La femme dont il cite le cas, de trente ans environ, tentait d'échapper à un reproche : le reproche lui vint du dehors et ainsi le contenu réel resta intact alors que l'emplacement de toute la chose changea. Le reproche intérieur fut repoussé au-dehors.[23] Freud conçoit l'hallucination verbale comme moyen de défense contre le reproche adressé à soi-même : du reproche interne, on passe à un reproche venant de l'extérieur. En d'autres termes, ce reproche rejeté, forclos, au-dedans fait retour sous forme d'une accusation au-dehors. C'est ce déplacement - différent du déplacement de la névrose obsessionnelle - qui va permettre au psychotique l'évitement de la culpabilité.

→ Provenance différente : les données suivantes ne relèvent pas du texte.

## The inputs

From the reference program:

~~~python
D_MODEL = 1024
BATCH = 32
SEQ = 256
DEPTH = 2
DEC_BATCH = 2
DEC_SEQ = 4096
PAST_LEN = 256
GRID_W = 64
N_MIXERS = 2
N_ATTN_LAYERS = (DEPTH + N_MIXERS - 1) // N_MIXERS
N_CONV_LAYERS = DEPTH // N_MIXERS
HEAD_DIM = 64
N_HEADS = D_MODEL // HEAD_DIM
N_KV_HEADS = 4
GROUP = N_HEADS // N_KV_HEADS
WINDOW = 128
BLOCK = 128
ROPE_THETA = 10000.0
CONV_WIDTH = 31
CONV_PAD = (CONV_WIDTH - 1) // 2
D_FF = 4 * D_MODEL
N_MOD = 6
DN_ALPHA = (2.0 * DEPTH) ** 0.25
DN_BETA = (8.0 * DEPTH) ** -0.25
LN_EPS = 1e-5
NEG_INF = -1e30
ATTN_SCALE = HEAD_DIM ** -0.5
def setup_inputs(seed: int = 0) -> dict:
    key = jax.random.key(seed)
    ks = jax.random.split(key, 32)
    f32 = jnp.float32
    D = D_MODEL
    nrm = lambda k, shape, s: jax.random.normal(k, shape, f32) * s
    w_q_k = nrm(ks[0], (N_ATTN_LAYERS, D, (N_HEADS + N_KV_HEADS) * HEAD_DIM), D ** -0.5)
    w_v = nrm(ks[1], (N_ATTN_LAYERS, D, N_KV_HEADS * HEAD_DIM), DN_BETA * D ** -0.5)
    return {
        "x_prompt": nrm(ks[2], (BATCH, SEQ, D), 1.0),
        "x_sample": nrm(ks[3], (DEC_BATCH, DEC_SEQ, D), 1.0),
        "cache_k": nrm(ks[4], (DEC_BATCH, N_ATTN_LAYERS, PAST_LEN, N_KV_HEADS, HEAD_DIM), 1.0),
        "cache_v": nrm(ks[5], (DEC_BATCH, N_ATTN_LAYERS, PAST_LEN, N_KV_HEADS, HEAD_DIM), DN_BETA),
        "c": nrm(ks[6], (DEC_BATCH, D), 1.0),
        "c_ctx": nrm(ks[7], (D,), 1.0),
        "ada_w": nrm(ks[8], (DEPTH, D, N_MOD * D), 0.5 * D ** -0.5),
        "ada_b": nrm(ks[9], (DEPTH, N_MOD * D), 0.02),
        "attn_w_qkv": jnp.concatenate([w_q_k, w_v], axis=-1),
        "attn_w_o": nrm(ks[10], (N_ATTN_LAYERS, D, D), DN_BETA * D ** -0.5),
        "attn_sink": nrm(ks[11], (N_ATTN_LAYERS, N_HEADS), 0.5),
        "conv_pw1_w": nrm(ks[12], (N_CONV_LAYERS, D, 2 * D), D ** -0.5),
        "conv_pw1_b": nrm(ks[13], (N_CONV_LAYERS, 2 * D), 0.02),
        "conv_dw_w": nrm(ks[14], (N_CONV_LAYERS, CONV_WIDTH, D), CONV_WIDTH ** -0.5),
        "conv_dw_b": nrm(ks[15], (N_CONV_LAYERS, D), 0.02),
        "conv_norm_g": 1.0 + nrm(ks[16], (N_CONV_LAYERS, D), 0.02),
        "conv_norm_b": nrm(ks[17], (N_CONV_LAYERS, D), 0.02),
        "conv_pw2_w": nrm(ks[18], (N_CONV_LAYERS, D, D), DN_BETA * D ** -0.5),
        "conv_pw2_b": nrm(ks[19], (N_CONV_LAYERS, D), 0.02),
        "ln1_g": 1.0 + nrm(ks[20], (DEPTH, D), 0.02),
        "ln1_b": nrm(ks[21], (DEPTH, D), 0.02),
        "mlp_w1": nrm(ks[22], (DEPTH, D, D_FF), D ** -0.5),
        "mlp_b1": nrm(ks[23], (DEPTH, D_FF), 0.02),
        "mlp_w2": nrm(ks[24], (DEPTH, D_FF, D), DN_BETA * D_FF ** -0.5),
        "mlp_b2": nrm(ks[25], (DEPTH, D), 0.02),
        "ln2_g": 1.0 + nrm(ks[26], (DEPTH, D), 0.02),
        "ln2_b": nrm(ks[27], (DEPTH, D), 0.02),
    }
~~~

L'hallucination verbale comme phénomène élémentaire sera reprise plus loin, à travers le champ des psychoses, dans la partie sur le repérage d'effets cliniques de la forclusion.[23] Mettons toutefois l'accent un instant sur le reproche choisi par Freud comme point inaugural de l'hallucination verbale : autrement dit, une pensée forclose dans le symbolique - ie le reproche intérieur - fait retour dans le réel - ie l'accusation extérieure -. En effet, la phrase suivante du manuscrit mérite l'attention : "les gens disaient ce qu'elle se serait, sans cela, dit à elle-même."
A première
lecture, l'accent m'a semblé mis par Freud sur l'énoncé
lui-même du reproche, ce qui se dit, dans le cadre de l'opposition
intérieur/extérieur, suivant le binarisme habituel à
sa pensée, mais ce syntagme n'invite-t-il pas en fait à envisager
cette question à un autre niveau ? Au niveau du rapport du sujet
à l'énonciation : il ne s'agit pas seulement du fait que
cet énoncé du reproche soit attribué à des
gens - les gens disaient - mais plutôt, au niveau de l'énonciation,
du fait que le sujet s'exclut, décide de s'exclure de sa position
de sujet de l'énonciation, de refuser sa responsabilité quant
à l'énonciation, du fait qu'il ne s'attribue nullement cet
acte de dire. Qui parle? Au-delà de ce les gens disaient,
le sujet laisse l'Autre du langage parler, dire pour lui, d'où ce
caractère extérieur, ie qui s'impose de l'extérieur,
de l'hallucination verbale. L'élément signifiant aboli
au-dedans, comme le dira Freud à propos de Schreber, réapparaît
dans le réel, au-dehors, revient du dehors.[24] Schreber
le précise lui-même clairement dans ses Mémoires, ça
me vient parlé de l'extérieur, quand il parle de cette
véritable intrusion : ça n'a pas germé tout seul
dans ma tête., etc.[25]
Un effet de l'hallucination verbale serait de réaliser an niveau
du registre symbolique comme cette exclusion, cette non-responsabilité
du sujet de l'énonciation. C'est de cette exclusion que surgit ce
qui sera ensuite vécu sur le mode d'une intrusion. Là se
pose aussi la question du passage à l'acte, d'un franchissement
possible dans le réel : ce ne serait pas par obéissance à
l'énoncé des hallucinations verbales, mais comme ce qui résulterait
de cette décision de ne pas engager sa responsabilité au
niveau de l'acte d'énoncer, de s'en maintenir exclu lui-même,
laissant carte blanche au champ de l'Autre... Ceci permettrait alors de
saisir pourquoi c'est à l'arrêt des voix que se produit, semble-t-il,
pour certains patients, le passage à l'acte, ie à
une sorte d'arrêt de la chaîne signifiante, de point de défaut,
au
moment où le psychotique dit s'être trouvé(e), se
trouver au bord du trou, d'un gouffre, quand ça se
tait pour lui, etc.[26]
Par
ailleurs, il est à noter que cette notion d'altération/modification
du moi, Ichveränderung, sur laquelle Freud insiste à
nouveau l'année suivante dans le manuscrit K, invitant à
considérer le délire comme le début d'une altération
du moi,[33]prend dès cette époque une place
essentielle dans son élaboration théorique, question qui
persistera dans son cheminement ultérieur, et dont il suggérait
assurément la valeur conceptuelle vers la fin de ce manuscrit H,
en observant avec justesse la ténacité avec laquelle le sujet
s'accroche à son délire et la façon dont ces malades
aiment leur délire comme ils s'aiment eux-mêmes.[27]